Maximum width: 600px
The narrowest common email preview pane is approximately 600px. At 600px, the signature fits without horizontal scrolling on desktop. On mobile (320–414px viewport), a 600px table will scale down in most clients — but a single-column layout at 480px or less is safer for mobile-first recipients.
Two-column layout (standard)
Left column: logo or headshot (80–200px wide). Right column: name, title, company, contact details. Achieved with a two-cell <tr>. Add valign="top" and vertical-align:top to both cells to prevent content centering.

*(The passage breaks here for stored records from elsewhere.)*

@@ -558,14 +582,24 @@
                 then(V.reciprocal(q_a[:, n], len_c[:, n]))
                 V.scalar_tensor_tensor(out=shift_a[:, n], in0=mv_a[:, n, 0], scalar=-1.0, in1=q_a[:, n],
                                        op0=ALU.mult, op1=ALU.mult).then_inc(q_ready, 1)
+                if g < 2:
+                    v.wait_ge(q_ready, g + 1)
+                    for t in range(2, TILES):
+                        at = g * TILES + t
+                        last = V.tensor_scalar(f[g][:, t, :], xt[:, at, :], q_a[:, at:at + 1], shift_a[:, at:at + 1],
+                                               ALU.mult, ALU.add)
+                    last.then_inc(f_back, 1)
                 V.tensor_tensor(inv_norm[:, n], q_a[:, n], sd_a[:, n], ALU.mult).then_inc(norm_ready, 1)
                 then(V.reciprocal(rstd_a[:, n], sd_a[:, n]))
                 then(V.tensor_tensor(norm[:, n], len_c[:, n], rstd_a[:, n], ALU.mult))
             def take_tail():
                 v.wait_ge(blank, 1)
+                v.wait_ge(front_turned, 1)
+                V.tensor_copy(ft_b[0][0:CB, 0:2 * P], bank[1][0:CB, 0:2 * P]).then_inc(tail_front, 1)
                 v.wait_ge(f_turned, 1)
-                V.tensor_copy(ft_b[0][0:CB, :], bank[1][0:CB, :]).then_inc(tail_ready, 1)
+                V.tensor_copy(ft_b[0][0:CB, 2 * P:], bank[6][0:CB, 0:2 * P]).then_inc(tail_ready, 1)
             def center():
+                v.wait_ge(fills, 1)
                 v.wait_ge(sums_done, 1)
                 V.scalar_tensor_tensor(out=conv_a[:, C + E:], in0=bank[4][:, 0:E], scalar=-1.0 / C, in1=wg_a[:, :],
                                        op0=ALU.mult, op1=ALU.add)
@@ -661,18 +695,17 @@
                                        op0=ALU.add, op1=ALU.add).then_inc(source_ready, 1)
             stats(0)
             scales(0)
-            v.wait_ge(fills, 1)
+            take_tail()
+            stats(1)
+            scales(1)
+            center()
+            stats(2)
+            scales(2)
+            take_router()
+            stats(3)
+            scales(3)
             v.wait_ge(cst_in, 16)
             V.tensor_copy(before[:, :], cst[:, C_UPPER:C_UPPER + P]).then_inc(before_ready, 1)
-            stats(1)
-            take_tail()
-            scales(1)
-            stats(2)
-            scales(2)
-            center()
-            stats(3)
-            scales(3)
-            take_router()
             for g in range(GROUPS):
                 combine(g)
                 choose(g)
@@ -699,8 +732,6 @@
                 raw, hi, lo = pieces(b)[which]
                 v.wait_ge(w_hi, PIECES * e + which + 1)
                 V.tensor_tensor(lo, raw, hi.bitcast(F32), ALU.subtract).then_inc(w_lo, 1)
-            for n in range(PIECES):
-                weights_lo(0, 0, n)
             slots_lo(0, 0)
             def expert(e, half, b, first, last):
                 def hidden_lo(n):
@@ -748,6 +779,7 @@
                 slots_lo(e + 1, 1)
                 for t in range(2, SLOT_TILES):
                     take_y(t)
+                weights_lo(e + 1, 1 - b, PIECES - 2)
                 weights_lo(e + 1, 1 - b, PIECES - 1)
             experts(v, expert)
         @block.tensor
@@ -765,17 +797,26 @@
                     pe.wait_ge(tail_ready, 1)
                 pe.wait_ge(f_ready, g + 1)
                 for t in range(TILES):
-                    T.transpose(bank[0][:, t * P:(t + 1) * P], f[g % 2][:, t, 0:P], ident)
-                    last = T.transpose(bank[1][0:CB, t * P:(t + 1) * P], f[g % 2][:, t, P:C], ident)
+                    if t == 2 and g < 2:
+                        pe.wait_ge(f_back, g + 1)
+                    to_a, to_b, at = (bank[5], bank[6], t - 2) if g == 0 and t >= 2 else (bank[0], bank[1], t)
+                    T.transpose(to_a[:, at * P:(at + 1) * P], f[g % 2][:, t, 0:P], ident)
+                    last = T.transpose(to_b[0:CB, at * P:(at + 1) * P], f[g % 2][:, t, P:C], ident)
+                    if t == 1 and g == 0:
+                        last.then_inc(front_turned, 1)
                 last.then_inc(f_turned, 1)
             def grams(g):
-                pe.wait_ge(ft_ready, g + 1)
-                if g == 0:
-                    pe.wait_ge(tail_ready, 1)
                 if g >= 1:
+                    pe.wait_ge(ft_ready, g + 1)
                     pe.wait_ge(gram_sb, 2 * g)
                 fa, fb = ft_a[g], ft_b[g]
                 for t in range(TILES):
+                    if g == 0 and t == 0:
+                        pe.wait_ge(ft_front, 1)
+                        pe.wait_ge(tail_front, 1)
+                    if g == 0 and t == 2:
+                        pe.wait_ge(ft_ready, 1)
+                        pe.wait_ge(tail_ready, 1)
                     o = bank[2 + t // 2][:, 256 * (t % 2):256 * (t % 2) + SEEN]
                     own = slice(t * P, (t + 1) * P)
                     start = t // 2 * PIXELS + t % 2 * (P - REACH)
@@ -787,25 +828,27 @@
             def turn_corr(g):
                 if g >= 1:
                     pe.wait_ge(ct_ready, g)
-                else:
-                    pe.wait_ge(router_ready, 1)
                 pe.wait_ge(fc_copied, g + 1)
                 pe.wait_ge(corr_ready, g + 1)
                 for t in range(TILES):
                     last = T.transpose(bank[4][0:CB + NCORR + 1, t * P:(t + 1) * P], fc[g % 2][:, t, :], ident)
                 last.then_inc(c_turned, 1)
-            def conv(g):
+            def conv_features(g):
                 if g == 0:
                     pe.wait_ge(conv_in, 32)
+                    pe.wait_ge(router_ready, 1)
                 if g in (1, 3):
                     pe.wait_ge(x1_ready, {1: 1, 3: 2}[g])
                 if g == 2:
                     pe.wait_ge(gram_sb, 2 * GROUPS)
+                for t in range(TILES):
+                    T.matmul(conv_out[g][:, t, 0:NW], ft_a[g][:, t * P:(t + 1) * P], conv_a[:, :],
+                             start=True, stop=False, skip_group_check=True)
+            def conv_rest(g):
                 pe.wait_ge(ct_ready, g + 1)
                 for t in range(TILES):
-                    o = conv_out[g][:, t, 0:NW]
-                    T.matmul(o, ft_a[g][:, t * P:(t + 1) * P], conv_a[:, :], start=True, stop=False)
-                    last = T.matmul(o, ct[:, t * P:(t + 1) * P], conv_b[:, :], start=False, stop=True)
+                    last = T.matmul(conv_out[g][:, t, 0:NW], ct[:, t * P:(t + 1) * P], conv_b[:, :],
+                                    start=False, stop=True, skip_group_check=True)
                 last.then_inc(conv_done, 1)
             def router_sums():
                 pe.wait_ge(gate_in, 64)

Single-column layout (mobile-safe)
All content stacked vertically. Simpler to build, zero risk of columns collapsing on mobile. Works better for recipients who open email primarily on phones. The trade-off: logo appears above the name rather than beside it.
Table attributes required
Every table needs border="0" cellpadding="0" cellspacing="0" to remove default browser spacing. Without these, different email clients add different amounts of cell spacing, causing inconsistent layout.
Color Guidelines
All color must be applied as inline CSS properties. No CSS variables, no class-based theming. Define every color value directly on the element that needs it.
Text colors
Name: #1a1a1a or #000000 (near-black, high contrast). Title: #333333 or #444444. Secondary text (phone, website): #555555 or #666666. Never use rgba() or CSS variables — not all email clients support them. Always use hex values.
Brand accent color
Use one brand color, applied to the name, a left border, or a divider line. A 2–3px solid left border on the contact column is an effective way to add brand color without overdesigning. Example: style="border-left:3px solid #2563EB;padding-left:12px;"
Background colors
Keep the signature background white or transparent. Dark backgrounds on signature blocks create visual noise in threaded emails and can make the signature appear as an image rather than text to spam filters. If using a background color, apply it to the table cell, not the table itself.
Contrast requirements
WCAG AA requires 4.5:1 contrast ratio for normal text and 3:1 for large text (18px+ or 14px bold). Use a contrast checker before finalising colors. Light grey text on white (#aaaaaa on #ffffff) fails WCAG AA at 2.32:1 — a common signature mistake.
Link colors
Email clients apply blue underlines to links by default. To override: style="color:#2563EB;text-decoration:none;" on each <a> tag. If you want no underline, set text-decoration:none. Some email clients override link color regardless — test in Outlook before removing underlines.
Typography
Custom fonts (Google Fonts, Adobe Fonts, brand fonts loaded via @font-face) do not load in email clients. Outlook ignores @font-face entirely. Gmail strips the <link> tags that load Google Fonts. Use web-safe system fonts only.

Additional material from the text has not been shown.